Many AI characters sit in that middle zone. They behave human-like enough to intrigue us, but not convincingly enough to sustain emotional investment. Once the trick is understood – yes, it can chat; yes, it can stream; yes, it looks lifelike – there’s little left to discover. And as more AI characters enter the same spaces, that sense of novelty or that morbid curiosity is likely to fade even faster.
Popular Vtubers. (Image credit: YouTube / Twitch / Nina Amaki / Gawr Gura / Kuzuha / Netflix / Kageyama Shien)
Why humans still hold the edge
High view counts make for good headlines, but they’re a poor indication of long-term interest. That’s because we know people click on unusual things, algorithms amplify novelty and metrics routinely confuse curiosity with something deeper. It’s why you might have liked one racoon video one time and then all you’re shown for a week is racoon videos.
When we do the same and assume that views equal desire, we risk mistaking short-term spectacle for long-term cultural preference.
Philosopher Jean Baudrillard warned about this decades ago in Simulacra and Simulation, arguing that simulation produces “a real without origin or reality.” Replicas can attract attention while hollowing out meaning. AI characters simulate performance, but without lived context. They can be watched, but they’re harder to care about.
Human creators, especially on platforms like Twitch, remain compelling for messier reasons. They contradict themselves, get bored, tell stories, make mistakes and show us their humanness. Sure, we can’t say the same for all online personalities, but many of us maintain a connection with other humans online because they’re human.
One reason for that is because audience relationships with creators are often parasocial. Media scholars Donald Horton and R. Richard Wohl used this term to describe the one-sided bonds audiences form with performers over time. These bonds depend on perceived memory, growth, vulnerability and spontaneity — qualities that are difficult to fake.
AI actress Tilly Norwood (Image credit: Particle6)
The uncomfortable reality
Of course, this is subjective. In reporting on AI therapy and AI relationships over the past year, I’ve spoken to people who actively prefer AI interaction precisely because it removes humanness, messiness and friction.
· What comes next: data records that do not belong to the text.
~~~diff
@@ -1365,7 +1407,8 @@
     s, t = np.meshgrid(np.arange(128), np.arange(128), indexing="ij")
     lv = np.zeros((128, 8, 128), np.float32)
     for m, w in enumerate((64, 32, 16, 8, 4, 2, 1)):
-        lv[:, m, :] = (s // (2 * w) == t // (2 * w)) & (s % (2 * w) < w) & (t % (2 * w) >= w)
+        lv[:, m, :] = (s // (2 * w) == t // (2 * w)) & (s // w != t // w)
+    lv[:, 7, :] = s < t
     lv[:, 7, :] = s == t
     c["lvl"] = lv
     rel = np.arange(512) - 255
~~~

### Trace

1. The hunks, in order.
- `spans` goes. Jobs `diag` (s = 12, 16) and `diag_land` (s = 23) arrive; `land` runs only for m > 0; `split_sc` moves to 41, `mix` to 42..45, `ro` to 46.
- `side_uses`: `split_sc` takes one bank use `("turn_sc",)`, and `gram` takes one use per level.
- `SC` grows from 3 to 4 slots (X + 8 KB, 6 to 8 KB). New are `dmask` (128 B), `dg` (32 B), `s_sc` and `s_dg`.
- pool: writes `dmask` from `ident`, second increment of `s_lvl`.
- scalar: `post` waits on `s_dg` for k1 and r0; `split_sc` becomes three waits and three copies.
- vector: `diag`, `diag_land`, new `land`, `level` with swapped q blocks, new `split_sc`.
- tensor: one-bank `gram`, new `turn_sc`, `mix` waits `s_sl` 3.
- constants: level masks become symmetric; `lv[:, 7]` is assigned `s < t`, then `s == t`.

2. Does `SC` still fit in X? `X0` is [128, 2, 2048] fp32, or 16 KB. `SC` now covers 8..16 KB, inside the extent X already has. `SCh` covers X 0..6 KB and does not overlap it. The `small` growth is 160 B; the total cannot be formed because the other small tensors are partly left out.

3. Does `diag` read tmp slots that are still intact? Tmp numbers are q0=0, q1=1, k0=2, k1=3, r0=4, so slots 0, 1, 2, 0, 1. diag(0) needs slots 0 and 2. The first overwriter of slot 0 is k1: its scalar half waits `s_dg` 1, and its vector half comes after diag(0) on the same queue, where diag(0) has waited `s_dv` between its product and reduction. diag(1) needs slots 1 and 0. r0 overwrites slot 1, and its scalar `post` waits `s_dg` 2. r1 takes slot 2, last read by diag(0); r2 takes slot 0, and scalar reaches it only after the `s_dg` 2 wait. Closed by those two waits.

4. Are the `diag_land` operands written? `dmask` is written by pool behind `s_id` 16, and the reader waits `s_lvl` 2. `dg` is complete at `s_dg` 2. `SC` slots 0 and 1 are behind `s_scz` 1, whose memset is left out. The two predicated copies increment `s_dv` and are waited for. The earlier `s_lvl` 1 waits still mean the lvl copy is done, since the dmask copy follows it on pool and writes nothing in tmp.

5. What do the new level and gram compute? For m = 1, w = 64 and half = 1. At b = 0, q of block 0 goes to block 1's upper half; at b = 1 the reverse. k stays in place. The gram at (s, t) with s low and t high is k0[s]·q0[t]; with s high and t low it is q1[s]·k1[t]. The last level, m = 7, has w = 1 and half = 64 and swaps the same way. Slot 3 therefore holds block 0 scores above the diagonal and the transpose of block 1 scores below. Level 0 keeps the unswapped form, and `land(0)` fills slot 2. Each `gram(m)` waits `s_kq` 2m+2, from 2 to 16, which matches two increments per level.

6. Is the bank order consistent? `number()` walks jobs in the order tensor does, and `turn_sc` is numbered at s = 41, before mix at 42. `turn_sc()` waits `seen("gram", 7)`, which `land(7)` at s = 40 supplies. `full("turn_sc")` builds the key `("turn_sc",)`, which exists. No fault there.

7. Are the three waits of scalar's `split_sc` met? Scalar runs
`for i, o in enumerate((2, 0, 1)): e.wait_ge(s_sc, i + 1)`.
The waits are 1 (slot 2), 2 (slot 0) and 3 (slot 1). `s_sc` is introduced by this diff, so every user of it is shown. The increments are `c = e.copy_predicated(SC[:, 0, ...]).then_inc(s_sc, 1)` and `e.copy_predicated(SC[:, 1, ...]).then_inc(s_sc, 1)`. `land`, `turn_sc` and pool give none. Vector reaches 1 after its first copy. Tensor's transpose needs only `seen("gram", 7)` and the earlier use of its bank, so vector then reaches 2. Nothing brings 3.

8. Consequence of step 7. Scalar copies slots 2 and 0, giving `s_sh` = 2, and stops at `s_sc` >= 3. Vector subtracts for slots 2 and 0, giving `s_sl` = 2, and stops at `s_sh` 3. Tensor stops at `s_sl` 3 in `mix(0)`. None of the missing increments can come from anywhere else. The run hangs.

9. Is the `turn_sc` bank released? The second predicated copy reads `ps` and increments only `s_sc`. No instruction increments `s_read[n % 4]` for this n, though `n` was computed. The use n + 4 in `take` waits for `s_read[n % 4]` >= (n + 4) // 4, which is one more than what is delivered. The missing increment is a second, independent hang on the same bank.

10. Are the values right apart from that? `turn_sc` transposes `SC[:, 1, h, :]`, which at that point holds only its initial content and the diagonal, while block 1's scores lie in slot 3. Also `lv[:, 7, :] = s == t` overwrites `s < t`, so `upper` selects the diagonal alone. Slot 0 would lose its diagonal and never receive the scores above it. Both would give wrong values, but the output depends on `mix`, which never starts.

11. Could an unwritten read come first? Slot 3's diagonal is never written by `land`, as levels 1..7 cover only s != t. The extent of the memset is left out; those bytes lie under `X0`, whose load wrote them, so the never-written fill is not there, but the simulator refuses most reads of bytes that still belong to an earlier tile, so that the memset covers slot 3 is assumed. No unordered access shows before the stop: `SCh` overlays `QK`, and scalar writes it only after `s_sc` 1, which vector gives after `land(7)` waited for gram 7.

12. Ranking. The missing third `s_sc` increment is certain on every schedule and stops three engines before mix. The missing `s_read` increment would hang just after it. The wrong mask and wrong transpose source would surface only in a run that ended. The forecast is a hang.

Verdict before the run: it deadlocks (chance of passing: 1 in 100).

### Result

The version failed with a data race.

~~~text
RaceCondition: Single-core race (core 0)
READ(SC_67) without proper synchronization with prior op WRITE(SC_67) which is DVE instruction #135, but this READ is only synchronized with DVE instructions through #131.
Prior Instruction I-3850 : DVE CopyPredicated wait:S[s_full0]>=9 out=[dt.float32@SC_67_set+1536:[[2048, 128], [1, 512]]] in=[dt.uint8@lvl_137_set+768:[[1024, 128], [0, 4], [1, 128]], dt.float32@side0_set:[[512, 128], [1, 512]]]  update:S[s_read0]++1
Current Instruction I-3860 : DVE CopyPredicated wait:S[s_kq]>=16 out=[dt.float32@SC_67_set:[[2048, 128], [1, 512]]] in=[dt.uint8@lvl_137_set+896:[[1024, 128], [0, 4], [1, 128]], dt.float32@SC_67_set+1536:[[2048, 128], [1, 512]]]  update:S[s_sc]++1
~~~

There’s no social obligation, no reciprocity, no emotional risk. AI characters fit neatly into that logic. They’re easy to dip into and easy to abandon.
We don’t yet know how people will relate to these kinds of AI characters long-term – especially as distinguishing between what’s human and what’s not becomes harder. But for now, it’s worth resisting the temptation to read AI spectacle as preference. Sometimes a crowd leaning in doesn’t mean it wants to stay. It just wants to see how the trick works.